▶ WHAT NEEDS TO BE DONE
Everything from the line containing "11. Trip g==2" through the line containing "14. Removed waits: the" should be repeated exactly, and nothing else from the data.

▶ SUPPLIED MATERIAL
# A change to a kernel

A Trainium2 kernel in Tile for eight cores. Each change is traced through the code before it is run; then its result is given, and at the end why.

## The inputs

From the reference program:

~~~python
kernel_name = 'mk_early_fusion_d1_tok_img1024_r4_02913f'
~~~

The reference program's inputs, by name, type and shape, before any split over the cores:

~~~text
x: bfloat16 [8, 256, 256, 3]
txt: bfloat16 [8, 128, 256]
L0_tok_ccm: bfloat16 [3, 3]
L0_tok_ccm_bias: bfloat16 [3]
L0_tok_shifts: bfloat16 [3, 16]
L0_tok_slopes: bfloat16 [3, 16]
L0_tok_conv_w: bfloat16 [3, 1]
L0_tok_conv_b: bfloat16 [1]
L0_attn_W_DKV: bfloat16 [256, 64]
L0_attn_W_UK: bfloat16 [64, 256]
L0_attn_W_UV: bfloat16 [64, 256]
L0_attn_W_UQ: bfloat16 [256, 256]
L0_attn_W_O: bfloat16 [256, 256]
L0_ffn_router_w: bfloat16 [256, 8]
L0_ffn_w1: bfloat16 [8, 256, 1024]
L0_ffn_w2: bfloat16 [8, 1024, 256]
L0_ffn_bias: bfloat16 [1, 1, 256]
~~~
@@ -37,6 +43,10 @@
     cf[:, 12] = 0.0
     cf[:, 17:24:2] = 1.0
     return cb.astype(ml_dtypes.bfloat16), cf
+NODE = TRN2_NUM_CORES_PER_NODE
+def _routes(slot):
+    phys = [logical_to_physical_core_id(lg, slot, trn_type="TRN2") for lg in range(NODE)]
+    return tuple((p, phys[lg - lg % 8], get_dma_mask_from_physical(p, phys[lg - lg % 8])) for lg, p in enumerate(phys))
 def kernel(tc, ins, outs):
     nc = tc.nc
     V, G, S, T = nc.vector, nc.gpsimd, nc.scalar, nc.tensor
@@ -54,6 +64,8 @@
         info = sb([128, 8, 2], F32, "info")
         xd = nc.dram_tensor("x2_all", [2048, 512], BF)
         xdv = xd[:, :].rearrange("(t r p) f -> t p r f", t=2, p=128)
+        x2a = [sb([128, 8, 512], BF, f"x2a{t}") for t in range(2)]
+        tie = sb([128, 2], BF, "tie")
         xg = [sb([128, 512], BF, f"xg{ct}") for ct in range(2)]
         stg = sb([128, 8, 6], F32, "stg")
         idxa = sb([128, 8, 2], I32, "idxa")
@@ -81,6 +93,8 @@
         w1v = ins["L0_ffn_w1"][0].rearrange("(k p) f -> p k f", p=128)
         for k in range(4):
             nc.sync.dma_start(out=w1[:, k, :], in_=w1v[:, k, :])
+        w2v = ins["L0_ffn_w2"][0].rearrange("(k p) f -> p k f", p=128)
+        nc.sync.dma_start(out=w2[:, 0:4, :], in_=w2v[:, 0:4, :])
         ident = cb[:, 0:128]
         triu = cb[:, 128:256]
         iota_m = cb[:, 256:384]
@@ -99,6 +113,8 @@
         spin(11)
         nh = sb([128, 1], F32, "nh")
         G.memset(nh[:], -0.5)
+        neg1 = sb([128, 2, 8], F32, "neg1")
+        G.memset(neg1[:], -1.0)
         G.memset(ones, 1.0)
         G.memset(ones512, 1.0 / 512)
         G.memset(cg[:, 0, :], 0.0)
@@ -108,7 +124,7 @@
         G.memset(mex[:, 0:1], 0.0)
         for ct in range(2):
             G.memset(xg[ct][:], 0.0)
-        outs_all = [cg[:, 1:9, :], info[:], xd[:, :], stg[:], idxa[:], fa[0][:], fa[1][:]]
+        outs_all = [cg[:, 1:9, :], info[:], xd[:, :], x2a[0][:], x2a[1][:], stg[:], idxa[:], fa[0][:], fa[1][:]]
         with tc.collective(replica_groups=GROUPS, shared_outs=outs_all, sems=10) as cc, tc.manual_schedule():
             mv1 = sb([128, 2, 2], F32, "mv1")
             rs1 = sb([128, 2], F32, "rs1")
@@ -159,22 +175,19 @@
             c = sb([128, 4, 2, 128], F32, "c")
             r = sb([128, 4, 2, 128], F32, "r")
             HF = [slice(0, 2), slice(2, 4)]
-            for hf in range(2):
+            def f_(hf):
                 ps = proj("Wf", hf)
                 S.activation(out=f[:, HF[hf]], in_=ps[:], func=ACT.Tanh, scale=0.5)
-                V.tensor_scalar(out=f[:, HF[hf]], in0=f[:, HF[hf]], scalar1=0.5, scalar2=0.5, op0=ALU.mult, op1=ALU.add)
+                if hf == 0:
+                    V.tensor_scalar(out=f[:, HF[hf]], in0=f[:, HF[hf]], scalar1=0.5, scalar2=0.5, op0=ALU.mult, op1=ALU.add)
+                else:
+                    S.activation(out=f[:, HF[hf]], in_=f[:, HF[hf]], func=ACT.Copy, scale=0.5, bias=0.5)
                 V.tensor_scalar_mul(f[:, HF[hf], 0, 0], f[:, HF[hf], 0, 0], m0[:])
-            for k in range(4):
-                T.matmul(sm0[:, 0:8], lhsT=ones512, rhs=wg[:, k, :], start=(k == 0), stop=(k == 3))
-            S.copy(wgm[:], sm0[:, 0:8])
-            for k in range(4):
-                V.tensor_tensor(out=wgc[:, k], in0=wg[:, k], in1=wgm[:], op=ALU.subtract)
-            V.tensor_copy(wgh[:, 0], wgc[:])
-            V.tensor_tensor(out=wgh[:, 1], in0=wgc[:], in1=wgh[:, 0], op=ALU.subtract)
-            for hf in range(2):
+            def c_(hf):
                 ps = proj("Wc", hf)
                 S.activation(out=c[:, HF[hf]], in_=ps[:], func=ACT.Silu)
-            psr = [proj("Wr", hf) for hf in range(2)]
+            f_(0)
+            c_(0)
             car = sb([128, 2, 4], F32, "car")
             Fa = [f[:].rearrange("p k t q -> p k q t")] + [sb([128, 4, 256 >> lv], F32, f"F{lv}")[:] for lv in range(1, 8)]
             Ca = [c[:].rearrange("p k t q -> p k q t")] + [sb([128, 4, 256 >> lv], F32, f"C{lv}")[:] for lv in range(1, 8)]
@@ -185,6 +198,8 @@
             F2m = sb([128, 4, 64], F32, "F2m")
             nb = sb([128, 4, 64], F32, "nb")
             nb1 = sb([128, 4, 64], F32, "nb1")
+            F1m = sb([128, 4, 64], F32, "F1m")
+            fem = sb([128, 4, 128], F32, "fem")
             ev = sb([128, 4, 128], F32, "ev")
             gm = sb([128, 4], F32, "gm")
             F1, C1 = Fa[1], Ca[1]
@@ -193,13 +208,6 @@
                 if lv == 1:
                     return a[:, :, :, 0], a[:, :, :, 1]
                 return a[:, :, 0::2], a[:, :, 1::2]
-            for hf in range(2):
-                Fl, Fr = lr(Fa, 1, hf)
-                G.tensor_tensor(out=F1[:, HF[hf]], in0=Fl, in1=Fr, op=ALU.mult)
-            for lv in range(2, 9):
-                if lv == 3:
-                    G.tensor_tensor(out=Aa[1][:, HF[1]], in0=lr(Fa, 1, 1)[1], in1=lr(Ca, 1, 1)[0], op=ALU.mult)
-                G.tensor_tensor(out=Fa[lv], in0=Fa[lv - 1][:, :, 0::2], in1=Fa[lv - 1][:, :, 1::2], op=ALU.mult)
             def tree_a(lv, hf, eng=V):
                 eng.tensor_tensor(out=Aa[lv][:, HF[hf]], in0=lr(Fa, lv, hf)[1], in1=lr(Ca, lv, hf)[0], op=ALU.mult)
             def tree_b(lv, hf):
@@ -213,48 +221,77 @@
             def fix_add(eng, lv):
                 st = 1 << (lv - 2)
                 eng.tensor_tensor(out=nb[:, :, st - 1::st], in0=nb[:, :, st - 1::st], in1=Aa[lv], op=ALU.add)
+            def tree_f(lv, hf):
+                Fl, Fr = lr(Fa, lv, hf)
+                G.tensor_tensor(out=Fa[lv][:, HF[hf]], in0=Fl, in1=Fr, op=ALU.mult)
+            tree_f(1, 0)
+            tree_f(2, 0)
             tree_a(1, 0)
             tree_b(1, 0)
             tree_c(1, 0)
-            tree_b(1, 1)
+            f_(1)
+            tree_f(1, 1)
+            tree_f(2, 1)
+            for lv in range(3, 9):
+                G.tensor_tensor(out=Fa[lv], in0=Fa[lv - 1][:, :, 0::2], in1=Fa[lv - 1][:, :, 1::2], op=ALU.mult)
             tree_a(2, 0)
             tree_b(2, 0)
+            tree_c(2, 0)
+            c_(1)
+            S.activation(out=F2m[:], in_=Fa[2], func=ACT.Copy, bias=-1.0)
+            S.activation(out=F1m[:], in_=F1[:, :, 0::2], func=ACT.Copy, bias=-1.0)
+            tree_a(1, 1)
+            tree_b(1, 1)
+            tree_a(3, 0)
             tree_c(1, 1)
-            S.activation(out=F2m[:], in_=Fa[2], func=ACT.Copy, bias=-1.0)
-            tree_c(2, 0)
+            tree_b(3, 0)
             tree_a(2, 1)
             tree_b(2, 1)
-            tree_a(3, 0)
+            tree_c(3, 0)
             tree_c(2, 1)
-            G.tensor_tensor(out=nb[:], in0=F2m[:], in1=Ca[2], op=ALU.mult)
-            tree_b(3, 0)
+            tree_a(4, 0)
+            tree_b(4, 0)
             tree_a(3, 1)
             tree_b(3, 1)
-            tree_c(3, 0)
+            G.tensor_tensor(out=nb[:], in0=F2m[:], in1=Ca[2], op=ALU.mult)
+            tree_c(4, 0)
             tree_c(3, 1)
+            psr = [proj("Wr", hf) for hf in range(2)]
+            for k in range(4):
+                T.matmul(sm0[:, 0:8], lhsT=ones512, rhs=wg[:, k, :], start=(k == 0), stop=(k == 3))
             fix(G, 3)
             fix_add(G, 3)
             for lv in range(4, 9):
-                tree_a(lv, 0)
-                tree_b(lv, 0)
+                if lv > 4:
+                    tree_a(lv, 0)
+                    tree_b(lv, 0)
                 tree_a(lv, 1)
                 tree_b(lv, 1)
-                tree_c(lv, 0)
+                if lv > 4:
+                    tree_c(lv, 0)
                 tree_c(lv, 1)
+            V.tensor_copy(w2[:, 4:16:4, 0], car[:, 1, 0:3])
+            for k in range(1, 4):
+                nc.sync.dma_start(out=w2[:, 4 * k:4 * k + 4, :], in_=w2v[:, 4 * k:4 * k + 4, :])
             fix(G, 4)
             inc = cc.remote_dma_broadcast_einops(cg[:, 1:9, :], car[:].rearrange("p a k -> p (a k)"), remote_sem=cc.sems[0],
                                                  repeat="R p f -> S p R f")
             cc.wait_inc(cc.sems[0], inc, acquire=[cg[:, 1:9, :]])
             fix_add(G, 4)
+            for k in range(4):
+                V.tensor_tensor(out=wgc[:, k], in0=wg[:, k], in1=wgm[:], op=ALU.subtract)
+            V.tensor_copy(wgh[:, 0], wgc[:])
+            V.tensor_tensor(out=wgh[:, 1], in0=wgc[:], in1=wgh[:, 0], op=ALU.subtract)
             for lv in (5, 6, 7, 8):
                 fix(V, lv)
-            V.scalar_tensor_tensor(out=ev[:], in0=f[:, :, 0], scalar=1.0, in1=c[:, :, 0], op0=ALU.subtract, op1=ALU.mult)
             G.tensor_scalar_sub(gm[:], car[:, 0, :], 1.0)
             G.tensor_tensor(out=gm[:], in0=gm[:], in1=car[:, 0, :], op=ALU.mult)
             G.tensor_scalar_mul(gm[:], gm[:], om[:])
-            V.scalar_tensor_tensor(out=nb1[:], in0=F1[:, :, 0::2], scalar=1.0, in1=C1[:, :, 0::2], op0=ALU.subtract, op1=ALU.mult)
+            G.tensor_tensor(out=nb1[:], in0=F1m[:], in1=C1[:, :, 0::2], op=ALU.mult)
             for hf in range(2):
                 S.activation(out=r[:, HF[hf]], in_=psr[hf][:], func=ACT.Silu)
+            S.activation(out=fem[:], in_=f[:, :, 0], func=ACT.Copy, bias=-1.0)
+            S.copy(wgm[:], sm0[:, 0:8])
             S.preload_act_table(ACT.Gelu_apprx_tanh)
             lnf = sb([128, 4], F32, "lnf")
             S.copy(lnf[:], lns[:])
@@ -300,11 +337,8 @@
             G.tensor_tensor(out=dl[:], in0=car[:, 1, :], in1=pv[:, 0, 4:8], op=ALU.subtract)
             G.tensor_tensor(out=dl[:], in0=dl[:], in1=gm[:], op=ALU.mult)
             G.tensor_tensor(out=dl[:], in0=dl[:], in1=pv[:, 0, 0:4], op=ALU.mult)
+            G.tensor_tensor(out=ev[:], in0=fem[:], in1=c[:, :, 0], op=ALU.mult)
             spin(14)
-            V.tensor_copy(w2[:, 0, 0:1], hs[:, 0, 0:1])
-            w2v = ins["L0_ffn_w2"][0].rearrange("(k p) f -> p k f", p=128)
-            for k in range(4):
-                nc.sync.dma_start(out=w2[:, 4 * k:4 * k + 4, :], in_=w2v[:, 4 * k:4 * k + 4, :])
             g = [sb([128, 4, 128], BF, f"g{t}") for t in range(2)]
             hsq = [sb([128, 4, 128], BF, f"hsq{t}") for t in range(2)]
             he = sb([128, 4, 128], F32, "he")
--
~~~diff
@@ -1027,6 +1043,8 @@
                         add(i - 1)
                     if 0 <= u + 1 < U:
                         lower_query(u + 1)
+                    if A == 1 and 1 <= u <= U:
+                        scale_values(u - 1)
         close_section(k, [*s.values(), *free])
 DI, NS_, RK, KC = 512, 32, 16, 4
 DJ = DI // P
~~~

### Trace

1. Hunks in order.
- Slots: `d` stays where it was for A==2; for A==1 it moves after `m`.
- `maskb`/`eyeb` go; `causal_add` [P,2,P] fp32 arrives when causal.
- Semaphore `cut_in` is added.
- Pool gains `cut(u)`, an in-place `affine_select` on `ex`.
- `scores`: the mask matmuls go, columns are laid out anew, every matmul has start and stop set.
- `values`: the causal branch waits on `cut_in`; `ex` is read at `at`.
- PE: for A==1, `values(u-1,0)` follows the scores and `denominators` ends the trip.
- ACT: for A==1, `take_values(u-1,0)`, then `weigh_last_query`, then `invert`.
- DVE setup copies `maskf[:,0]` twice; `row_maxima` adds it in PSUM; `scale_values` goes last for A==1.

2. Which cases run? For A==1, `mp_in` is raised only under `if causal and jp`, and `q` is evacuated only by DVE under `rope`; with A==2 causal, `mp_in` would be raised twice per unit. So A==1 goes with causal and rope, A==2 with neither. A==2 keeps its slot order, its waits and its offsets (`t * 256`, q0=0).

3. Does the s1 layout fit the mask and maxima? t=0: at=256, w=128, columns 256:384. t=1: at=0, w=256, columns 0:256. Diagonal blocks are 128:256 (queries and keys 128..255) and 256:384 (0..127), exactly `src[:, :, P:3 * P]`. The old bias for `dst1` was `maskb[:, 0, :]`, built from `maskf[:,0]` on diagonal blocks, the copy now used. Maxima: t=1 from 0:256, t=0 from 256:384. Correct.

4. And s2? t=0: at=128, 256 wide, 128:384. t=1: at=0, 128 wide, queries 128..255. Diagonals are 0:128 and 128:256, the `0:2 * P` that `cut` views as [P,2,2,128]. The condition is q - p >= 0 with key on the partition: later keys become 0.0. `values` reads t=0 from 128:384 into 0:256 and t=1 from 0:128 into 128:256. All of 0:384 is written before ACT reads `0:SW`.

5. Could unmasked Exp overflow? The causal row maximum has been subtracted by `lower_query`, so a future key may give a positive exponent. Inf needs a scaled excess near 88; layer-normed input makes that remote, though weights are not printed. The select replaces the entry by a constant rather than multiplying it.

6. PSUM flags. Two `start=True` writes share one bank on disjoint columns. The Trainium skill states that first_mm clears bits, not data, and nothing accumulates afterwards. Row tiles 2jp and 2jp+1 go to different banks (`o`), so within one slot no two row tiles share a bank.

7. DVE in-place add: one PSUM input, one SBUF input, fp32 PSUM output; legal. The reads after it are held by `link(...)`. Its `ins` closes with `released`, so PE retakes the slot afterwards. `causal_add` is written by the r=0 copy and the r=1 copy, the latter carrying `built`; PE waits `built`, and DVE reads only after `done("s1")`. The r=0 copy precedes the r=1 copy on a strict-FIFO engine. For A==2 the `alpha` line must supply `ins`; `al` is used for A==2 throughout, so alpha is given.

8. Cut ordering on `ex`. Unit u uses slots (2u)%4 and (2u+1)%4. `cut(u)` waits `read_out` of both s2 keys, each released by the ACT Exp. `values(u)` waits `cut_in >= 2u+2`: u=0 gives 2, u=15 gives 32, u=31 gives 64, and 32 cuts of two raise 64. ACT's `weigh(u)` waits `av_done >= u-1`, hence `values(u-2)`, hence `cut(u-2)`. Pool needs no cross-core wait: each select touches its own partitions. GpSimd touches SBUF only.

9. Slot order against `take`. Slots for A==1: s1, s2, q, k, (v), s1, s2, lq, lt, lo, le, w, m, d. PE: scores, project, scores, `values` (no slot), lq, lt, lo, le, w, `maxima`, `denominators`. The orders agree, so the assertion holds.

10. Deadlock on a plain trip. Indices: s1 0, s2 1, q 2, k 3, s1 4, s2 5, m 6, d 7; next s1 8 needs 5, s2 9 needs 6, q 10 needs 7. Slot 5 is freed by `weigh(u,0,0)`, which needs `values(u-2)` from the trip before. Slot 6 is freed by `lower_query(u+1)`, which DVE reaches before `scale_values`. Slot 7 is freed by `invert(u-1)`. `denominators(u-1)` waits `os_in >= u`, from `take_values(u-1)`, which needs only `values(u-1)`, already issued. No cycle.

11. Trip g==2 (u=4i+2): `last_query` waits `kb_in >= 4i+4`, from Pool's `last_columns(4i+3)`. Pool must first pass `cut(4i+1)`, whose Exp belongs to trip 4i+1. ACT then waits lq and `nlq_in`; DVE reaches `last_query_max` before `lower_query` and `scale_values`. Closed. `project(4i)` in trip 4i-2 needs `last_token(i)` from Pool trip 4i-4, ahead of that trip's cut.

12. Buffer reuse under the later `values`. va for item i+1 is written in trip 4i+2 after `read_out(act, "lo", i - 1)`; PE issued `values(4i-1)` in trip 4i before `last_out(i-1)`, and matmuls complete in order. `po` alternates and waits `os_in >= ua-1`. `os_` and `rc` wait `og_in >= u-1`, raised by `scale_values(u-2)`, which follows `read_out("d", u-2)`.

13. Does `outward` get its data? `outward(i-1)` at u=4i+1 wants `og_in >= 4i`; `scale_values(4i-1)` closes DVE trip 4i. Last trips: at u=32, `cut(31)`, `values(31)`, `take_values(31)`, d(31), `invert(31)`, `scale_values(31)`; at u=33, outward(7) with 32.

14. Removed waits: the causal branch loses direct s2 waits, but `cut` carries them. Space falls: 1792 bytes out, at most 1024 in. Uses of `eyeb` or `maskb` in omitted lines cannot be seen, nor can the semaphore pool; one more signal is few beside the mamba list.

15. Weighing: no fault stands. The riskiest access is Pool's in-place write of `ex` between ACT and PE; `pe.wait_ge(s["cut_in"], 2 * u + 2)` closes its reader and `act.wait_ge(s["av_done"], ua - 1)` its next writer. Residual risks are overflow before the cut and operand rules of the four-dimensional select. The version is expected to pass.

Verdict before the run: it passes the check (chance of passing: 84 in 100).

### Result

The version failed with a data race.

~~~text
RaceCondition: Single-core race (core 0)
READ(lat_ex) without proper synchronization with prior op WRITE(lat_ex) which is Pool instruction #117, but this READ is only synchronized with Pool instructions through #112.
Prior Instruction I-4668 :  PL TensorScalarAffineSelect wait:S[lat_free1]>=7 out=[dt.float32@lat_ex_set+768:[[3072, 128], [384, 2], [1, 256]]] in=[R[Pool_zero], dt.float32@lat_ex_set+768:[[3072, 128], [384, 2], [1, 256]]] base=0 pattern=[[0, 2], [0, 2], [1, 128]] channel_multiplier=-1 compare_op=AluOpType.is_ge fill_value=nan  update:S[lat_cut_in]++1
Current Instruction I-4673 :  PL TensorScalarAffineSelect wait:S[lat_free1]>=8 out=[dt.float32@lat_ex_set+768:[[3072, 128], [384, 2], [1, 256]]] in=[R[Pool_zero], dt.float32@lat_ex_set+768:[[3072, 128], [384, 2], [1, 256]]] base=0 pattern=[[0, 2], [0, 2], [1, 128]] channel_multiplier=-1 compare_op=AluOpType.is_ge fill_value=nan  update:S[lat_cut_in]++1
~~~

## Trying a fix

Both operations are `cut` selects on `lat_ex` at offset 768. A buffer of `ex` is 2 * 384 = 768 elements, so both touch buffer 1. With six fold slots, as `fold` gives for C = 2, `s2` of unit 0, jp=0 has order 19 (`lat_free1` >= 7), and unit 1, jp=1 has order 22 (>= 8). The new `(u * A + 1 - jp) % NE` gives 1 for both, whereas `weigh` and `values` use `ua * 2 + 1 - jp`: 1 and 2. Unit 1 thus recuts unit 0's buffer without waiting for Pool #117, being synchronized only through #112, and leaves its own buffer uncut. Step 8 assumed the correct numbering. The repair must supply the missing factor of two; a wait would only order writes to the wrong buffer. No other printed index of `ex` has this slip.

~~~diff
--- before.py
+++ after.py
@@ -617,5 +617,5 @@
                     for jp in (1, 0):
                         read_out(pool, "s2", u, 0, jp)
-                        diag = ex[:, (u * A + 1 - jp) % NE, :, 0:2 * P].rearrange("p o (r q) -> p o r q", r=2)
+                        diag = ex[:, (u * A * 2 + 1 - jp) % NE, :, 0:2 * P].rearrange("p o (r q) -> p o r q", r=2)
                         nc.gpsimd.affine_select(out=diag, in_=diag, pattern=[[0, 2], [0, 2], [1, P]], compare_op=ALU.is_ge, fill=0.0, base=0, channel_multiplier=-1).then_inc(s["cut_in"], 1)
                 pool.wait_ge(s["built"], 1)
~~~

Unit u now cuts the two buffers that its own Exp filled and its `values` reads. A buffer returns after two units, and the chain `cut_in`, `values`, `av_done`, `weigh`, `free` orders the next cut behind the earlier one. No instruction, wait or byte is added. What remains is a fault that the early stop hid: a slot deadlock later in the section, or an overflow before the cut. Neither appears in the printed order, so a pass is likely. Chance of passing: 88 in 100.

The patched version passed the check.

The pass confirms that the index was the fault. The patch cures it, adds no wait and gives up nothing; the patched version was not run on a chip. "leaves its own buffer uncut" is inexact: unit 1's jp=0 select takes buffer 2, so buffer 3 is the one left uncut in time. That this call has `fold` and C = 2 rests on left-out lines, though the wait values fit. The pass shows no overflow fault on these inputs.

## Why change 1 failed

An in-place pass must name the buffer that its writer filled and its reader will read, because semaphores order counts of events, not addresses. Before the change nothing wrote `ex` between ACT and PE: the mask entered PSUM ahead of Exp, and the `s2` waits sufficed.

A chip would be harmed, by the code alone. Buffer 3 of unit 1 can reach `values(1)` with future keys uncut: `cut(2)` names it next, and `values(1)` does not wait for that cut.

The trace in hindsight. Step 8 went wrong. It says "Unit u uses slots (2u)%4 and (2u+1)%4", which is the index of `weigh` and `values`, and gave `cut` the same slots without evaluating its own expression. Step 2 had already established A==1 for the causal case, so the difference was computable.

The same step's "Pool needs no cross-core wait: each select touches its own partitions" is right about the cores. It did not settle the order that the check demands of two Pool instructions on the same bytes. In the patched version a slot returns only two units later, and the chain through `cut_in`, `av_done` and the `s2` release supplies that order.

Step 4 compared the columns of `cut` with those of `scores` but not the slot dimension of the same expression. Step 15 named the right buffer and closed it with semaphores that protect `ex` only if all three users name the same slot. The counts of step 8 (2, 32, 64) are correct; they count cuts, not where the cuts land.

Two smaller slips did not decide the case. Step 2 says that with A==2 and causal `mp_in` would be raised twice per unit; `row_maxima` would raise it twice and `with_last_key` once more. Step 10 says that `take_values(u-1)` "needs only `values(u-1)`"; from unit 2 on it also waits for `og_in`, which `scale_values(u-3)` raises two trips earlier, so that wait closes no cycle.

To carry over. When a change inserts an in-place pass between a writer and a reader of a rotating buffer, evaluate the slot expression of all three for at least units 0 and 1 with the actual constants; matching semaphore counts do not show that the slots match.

▶ ANSWER TO THE PROBLEM
11. Trip g==2 (u=4i+2): `last_query` waits `kb_in >= 4i+4`, from Pool's `last_columns(4i+3)`. Pool must first pass `cut(4i+1)`, whose Exp belongs to trip 4i+1. ACT then waits lq and `nlq_in`; DVE reaches `last_query_max` before `lower_query` and `scale_values`. Closed. `project(4i)` in trip 4i-2 needs `last_token(i)` from Pool trip 4i-4, ahead of that trip's cut.

12. Buffer reuse under the later `values`. va for item i+1 is written in trip 4i+2 after `read_out(act, "lo", i - 1)`; PE issued `values(4i-1)` in trip 4i before `last_out(i-1)`, and matmuls complete in order. `po` alternates and waits `os_in >= ua-1`. `os_` and `rc` wait `og_in >= u-1`, raised by `scale_values(u-2)`, which follows `read_out("d", u-2)`.

13. Does `outward` get its data? `outward(i-1)` at u=4i+1 wants `og_in >= 4i`; `scale_values(4i-1)` closes DVE trip 4i. Last trips: at u=32, `cut(31)`, `values(31)`, `take_values(31)`, d(31), `invert(31)`, `scale_values(31)`; at u=33, outward(7) with 32.

14. Removed waits: the causal branch loses direct s2 waits, but `cut` carries them. Space falls: 1792 bytes out, at most 1024 in. Uses of `eyeb` or `maskb` in omitted lines cannot be seen, nor can the semaphore pool; one more signal is few beside the mamba list.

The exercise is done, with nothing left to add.